Perpetual motion is possible, perpetual work is not.
In space wheel can spin practically forever and the only reason it will slow down is the small amount of gas atoms in the vacuum of space. If you try to get any work out of the wheel, it will eventually slow down to a stop. There's no free lunch!

on Sep 17, 2016

In addition to the small amount of gas atoms, the fact that the wheel has mass will cause it to slow down due to tidal friction from the presence of gravity, however slight, presented by other mass in the universe. Without other mass, there is no way the wheel could be said to rotate.

on Sep 17, 2016

In space no one can hear your bearings scream.

Friction is always going to be the impassable gate to perpetual motion. As diacad says friction from the atmosphere that does exist will eventually stop the wheel from spinning.

Then there's the question of how you've constrained the wheel to spin in a wheel like manner (if you weren't going to constrain it then a rock or golf ball or a sheep would work just as well as a wheel).

Moving parts in space create all sorts of problems because space isn't actually cold, it's just mostly empty. Which is the opposite of terrestrial cold where positive pressure increases the density of the atmosphere.

The practical effect of creating heat in an ultra high vacuum is that there's not much to share the heat with, which is how heat dissipates in a positive pressure environment. Since it has nowhere to go it just sort of hangs about and exacerbates the friction problem. The same is true of electronics in space, keeping them cool is extremely difficult.

In short; tossing unconstrained spinning sheep or something into space is pointless as it'll just stop spinning anyway and it'll be really hard to get to. If you constrain it the heat buildup from its rotation will result in pretty quick failure.

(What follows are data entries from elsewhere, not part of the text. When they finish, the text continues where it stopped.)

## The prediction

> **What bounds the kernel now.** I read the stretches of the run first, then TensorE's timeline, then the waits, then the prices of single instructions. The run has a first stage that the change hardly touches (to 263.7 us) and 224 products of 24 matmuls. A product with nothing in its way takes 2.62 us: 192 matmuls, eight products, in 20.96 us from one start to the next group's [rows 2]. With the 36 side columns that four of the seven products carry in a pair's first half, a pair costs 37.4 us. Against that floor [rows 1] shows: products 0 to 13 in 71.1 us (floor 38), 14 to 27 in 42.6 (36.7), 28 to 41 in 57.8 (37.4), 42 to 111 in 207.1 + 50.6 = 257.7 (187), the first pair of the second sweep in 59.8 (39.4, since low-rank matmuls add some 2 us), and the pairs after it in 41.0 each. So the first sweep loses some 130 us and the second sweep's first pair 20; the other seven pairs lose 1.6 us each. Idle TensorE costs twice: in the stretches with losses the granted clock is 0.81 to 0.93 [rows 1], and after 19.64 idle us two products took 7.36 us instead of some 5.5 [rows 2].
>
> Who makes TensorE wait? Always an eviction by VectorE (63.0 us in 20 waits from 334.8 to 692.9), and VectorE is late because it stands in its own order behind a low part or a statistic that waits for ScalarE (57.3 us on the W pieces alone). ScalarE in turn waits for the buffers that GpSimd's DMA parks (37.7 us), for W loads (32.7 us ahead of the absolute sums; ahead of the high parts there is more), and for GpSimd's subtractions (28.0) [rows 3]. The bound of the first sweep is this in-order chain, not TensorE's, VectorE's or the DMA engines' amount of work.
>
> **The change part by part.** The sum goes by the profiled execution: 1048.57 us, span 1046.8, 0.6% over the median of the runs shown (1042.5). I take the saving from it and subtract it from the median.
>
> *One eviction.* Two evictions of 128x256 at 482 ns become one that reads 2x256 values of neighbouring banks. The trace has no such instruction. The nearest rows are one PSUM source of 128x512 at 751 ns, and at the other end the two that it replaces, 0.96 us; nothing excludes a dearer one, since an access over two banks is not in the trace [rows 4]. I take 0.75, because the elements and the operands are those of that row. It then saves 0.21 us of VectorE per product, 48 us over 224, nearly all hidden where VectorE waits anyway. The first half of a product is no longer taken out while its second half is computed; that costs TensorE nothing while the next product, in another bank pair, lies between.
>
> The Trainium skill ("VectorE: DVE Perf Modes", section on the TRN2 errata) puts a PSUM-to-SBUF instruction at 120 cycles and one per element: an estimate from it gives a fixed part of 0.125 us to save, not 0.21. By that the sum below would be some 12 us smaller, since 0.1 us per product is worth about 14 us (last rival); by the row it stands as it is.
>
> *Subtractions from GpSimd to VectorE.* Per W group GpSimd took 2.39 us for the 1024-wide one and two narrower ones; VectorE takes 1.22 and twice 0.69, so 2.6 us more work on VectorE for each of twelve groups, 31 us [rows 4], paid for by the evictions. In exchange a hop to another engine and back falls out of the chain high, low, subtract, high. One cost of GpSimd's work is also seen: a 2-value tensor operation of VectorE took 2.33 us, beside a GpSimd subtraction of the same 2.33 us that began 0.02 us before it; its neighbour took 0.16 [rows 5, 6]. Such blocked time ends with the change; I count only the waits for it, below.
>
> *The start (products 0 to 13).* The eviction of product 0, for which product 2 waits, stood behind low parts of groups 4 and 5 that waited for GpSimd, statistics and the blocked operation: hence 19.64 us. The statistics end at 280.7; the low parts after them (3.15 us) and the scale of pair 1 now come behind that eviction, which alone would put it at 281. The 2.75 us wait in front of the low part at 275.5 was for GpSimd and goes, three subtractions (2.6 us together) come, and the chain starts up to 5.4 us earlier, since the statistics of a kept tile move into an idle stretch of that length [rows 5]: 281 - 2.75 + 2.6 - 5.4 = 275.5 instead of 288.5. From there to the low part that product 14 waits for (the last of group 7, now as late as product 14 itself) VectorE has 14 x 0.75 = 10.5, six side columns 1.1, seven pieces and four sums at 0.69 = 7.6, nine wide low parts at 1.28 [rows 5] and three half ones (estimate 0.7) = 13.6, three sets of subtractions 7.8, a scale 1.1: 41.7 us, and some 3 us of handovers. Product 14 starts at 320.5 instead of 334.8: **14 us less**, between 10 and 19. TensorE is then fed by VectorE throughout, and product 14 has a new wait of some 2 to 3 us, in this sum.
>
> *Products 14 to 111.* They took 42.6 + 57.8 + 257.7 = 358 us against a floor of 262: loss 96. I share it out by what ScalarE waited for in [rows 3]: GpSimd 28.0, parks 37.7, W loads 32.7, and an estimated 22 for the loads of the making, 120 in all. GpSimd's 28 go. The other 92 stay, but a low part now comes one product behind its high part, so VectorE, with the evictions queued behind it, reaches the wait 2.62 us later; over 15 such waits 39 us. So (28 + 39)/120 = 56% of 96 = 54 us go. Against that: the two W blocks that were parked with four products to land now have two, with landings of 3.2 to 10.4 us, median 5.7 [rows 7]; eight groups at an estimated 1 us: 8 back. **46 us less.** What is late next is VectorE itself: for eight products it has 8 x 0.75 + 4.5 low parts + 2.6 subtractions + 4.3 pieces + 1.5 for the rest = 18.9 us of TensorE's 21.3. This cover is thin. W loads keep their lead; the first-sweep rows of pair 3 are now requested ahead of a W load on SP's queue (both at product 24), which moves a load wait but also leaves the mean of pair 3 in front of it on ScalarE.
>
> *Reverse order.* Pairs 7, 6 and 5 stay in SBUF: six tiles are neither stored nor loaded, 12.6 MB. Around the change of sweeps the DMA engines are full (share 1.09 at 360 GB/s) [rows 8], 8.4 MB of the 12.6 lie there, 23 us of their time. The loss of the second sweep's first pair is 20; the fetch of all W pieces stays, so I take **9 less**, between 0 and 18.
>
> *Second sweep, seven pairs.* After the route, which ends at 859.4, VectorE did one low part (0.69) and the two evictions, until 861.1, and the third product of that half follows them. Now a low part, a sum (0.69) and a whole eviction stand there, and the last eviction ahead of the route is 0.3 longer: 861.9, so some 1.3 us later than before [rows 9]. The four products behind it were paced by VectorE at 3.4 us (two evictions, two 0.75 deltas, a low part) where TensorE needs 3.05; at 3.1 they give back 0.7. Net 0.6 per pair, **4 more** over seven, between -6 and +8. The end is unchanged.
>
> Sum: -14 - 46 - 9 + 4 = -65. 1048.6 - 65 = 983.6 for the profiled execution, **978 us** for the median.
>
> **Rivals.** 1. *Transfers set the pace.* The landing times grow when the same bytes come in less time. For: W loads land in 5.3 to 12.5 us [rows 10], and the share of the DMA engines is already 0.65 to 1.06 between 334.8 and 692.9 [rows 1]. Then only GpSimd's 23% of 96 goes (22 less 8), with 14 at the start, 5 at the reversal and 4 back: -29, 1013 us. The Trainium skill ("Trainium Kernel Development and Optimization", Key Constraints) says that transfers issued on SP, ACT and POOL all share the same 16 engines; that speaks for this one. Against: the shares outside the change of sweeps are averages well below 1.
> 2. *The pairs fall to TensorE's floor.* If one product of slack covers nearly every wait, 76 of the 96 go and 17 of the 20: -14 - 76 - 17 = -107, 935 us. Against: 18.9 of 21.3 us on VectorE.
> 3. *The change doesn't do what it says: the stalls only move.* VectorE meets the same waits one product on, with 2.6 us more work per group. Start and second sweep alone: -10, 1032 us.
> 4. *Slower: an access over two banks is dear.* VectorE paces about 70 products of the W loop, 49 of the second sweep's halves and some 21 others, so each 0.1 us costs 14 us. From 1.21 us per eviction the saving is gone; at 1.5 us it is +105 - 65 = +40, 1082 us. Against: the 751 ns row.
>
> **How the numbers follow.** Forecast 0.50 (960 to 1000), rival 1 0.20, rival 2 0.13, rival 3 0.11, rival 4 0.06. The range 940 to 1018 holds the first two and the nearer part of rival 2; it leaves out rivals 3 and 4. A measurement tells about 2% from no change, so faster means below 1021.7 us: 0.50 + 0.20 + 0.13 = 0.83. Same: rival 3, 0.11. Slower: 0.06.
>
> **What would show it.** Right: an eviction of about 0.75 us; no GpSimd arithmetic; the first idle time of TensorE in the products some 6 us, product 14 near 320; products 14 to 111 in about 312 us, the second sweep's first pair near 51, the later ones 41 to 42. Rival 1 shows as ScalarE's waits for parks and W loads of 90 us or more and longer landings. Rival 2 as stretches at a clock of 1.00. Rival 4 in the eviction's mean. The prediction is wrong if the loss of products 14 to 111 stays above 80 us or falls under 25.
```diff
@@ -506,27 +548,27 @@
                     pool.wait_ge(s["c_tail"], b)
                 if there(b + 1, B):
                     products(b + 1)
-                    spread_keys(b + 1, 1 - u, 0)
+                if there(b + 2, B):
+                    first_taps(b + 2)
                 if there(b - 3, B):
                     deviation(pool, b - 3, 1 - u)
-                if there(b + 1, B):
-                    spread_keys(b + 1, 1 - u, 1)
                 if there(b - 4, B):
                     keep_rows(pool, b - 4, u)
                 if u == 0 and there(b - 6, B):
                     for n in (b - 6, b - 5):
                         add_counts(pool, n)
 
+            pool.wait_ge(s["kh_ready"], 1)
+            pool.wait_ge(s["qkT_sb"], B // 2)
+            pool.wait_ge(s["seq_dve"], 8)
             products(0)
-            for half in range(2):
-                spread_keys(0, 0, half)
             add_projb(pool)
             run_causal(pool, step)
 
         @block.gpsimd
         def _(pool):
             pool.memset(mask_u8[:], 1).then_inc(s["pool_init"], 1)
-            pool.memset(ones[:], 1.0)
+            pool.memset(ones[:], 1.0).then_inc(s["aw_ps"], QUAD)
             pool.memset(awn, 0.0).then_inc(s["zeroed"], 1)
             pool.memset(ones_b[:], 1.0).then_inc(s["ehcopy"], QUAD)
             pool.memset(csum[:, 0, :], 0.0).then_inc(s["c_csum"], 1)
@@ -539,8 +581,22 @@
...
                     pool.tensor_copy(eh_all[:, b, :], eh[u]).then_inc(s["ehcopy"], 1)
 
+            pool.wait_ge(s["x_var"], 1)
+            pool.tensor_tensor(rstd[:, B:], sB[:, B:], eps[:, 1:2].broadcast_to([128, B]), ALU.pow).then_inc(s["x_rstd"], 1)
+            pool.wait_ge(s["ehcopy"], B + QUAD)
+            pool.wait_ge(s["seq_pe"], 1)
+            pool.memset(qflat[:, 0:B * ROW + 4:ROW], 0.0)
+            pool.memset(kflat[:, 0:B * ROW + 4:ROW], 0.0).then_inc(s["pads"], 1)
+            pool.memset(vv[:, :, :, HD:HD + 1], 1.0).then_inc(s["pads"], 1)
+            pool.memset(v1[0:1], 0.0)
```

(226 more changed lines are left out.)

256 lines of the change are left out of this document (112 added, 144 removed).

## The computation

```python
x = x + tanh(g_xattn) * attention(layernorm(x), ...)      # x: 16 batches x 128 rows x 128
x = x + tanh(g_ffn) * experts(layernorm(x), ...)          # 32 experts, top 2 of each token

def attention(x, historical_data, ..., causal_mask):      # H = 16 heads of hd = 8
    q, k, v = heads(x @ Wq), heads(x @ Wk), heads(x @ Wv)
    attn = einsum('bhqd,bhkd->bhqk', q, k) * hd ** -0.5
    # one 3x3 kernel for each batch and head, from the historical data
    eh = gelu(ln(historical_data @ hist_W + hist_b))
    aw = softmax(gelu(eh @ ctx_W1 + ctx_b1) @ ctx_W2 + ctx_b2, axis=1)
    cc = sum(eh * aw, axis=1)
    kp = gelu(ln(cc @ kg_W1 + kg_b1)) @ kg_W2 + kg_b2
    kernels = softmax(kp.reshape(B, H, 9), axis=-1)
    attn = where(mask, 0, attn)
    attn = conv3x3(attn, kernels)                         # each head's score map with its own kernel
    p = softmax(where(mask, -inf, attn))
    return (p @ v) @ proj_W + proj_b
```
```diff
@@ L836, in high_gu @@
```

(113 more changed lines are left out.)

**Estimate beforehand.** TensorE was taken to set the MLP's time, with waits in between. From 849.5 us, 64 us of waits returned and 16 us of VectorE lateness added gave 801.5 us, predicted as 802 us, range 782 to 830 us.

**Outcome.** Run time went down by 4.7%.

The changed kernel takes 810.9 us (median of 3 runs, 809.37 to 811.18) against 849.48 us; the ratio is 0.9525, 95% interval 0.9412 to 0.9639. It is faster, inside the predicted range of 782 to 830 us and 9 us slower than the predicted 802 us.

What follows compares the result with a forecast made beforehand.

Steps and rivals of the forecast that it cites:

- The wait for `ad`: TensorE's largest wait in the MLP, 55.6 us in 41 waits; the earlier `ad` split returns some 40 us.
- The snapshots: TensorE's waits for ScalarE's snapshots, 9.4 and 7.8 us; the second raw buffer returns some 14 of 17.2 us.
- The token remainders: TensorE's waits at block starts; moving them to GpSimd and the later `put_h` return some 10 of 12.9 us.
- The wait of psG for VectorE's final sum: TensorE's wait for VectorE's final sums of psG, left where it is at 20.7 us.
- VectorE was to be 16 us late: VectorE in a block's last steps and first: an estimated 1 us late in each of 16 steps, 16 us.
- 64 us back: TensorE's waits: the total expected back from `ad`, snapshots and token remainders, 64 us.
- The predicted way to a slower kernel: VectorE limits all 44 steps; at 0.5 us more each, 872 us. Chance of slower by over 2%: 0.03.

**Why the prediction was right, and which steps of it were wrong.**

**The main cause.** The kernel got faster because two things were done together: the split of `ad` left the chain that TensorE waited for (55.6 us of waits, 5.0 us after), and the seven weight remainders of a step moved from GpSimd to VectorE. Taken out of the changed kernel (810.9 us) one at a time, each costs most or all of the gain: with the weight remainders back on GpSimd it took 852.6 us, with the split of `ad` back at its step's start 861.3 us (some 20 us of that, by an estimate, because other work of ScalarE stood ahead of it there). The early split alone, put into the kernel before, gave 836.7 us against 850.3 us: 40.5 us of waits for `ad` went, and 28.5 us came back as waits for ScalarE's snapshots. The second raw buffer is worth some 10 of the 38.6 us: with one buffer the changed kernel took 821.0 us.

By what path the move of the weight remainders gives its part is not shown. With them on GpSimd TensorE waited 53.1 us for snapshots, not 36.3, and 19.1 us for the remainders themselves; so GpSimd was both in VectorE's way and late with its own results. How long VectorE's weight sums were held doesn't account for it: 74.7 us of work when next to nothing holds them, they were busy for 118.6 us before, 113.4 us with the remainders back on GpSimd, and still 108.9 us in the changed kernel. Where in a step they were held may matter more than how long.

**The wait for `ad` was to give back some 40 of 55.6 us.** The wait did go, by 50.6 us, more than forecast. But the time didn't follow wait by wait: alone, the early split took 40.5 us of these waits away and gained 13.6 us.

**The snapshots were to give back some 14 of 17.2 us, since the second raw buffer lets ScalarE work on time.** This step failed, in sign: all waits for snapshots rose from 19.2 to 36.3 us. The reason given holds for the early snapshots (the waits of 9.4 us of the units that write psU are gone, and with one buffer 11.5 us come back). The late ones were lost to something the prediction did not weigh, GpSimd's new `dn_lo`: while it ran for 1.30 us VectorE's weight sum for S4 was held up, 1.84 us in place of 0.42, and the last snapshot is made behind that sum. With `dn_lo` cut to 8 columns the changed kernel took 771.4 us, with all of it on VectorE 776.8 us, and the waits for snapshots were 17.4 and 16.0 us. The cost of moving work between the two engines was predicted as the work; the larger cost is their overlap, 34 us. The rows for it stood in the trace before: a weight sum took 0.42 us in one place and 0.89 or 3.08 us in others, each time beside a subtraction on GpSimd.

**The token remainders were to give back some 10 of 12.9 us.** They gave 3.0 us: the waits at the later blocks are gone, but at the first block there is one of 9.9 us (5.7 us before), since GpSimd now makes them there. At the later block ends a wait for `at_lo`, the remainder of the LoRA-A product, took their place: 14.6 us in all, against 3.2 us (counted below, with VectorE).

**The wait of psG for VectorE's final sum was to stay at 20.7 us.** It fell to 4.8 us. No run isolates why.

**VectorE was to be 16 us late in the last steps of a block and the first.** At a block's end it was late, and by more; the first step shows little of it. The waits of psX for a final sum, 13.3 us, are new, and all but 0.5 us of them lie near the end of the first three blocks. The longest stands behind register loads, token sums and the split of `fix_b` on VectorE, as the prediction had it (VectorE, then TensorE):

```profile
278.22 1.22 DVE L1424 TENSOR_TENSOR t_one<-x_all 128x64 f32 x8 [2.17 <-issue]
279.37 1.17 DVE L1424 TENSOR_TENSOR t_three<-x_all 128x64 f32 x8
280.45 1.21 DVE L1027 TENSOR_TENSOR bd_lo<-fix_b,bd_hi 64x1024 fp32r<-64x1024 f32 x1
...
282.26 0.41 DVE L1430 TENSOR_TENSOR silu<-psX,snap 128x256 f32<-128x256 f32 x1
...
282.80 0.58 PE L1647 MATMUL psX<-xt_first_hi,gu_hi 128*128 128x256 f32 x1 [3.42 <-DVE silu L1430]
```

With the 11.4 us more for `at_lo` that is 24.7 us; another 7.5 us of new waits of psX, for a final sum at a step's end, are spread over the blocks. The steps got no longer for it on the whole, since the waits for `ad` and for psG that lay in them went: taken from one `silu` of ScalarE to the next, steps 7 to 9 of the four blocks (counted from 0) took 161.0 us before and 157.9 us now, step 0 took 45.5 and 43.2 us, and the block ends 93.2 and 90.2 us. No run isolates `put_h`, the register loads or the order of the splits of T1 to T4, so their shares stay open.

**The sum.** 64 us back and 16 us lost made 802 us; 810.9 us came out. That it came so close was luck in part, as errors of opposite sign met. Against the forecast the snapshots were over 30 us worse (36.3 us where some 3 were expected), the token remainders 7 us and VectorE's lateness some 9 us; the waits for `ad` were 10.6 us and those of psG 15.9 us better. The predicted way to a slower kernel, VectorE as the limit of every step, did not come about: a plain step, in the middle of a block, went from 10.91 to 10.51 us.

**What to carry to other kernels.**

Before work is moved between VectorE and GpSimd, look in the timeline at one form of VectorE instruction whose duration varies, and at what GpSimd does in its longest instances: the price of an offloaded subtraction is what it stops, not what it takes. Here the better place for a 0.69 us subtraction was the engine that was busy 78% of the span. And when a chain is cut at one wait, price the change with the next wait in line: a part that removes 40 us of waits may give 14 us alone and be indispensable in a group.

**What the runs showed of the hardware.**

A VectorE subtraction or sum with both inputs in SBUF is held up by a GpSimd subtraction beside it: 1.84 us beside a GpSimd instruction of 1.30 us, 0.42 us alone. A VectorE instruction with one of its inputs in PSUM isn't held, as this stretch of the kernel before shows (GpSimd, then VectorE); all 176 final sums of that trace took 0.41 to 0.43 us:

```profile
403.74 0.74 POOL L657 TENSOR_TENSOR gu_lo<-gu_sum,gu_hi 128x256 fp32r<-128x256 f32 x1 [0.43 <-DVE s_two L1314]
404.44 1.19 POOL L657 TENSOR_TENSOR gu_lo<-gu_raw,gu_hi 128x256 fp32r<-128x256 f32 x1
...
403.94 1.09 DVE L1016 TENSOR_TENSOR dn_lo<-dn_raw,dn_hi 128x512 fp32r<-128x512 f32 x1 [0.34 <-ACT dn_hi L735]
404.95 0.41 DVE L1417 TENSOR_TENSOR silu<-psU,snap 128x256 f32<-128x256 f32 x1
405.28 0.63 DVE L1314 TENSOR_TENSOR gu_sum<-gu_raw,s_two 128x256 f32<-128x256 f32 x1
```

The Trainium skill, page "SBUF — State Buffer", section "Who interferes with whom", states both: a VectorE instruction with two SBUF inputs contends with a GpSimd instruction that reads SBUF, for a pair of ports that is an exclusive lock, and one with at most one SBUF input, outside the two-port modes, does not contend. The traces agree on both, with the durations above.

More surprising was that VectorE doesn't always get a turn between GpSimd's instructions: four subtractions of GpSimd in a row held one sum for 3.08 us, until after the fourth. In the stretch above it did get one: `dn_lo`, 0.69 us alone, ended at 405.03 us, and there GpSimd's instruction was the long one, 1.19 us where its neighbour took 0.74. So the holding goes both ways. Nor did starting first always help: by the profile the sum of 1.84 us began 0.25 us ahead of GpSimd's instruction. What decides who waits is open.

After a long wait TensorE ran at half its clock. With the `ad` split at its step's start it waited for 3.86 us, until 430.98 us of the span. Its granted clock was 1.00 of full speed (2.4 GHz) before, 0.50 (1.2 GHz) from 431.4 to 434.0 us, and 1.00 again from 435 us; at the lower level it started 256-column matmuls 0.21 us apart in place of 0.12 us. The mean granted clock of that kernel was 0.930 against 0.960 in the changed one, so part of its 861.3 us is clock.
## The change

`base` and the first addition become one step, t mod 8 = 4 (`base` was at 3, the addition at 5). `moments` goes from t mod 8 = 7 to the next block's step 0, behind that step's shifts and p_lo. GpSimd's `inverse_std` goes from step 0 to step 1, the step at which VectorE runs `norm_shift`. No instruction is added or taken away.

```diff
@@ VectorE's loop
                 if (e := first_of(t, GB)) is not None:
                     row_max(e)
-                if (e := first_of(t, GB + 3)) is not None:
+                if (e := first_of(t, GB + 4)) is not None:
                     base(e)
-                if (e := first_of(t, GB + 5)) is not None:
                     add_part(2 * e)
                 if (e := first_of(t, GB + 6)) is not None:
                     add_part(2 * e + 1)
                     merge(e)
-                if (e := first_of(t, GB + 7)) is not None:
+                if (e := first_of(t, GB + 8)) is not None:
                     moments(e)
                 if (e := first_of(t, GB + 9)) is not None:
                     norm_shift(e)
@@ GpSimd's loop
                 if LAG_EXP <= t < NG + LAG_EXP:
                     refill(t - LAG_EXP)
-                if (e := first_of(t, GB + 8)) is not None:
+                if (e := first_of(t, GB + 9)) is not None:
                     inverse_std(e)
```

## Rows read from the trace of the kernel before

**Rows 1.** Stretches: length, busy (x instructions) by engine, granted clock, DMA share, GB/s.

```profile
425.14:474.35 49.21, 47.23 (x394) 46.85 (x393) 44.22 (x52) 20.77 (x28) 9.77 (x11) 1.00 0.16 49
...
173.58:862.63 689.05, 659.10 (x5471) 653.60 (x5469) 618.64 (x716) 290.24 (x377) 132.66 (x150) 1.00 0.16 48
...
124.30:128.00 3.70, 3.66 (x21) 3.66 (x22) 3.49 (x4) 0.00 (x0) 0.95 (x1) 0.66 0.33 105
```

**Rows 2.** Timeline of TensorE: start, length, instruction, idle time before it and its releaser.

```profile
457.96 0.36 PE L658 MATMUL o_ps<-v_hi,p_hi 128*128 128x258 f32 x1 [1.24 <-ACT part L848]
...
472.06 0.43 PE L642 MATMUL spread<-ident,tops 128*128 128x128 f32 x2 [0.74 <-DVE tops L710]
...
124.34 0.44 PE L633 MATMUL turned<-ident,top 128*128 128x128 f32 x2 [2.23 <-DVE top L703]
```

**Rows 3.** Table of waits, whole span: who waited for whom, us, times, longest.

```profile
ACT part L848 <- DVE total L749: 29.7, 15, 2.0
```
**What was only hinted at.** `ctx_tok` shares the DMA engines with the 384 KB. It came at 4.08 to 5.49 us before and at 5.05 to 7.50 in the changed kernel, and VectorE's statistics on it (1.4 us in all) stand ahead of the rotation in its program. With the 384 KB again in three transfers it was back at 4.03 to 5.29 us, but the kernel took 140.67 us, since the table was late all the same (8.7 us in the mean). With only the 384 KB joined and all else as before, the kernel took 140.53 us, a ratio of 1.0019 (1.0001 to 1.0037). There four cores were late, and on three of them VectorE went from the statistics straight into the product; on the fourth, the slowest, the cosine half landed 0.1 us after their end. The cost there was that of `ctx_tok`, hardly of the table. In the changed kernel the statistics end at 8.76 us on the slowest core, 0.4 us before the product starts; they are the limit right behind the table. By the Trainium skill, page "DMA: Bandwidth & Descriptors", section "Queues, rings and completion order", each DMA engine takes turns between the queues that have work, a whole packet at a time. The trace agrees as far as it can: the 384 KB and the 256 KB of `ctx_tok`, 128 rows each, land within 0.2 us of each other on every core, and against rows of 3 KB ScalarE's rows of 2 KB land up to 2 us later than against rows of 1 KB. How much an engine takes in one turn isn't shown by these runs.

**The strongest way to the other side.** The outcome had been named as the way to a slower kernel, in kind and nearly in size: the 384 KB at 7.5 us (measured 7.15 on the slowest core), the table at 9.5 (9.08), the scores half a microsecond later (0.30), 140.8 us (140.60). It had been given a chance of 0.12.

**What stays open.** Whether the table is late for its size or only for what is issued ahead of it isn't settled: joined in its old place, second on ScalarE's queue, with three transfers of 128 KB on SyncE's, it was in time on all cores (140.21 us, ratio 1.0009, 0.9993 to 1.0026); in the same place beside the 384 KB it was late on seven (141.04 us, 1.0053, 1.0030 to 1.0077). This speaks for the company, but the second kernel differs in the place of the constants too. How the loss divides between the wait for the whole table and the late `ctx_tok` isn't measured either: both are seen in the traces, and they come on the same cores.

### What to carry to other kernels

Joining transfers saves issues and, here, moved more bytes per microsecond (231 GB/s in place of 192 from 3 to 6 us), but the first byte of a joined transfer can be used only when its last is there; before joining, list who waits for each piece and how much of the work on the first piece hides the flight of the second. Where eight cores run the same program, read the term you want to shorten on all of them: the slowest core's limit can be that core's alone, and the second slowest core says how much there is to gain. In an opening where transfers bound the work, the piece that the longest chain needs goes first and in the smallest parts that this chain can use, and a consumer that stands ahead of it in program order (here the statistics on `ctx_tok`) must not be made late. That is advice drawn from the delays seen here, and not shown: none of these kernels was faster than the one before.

Either way, space doesn't cancel physics, it just makes physics behave differently. Physics will not allow perpetual motion anywhere and you can't have any where if there's noting there.

on Sep 17, 2016

A form of perpetual motion does exist in nature all around us. Any temperature above absolute zero involves molecular motion, and its effects can be observed under magnification when molecules impact microscopic particles. It is called Brownian Motion. Of course, this perpetual motion can not be tapped for useful work.

on Sep 17, 2016

Brownian Motion is not perpetual motion. In point of fact, Brownian Motion is the exact opposite of perpetual motion.

Brownian Motion requires particles expressing the phenomenon to be supplied with constant external power that is provided by atoms already moving around in the same area. Those atoms in motion have to be accelerated by something. Atomic decay, fusion and associated energies (mostly from Sol, aka The Sun, to Earthlings), fission or a wizard are all common means of accelerating those atoms. The point is those atoms require external energy to move.

It's a inefficient way to travel but that's always the case. The atoms knocking the Brownian particle around have to have enough energy to pass some off to the particle and still remain in motion themselves and/or bond to something else in the area.

So it's perpetual motion until there's no more energy available. Like coal fired stove.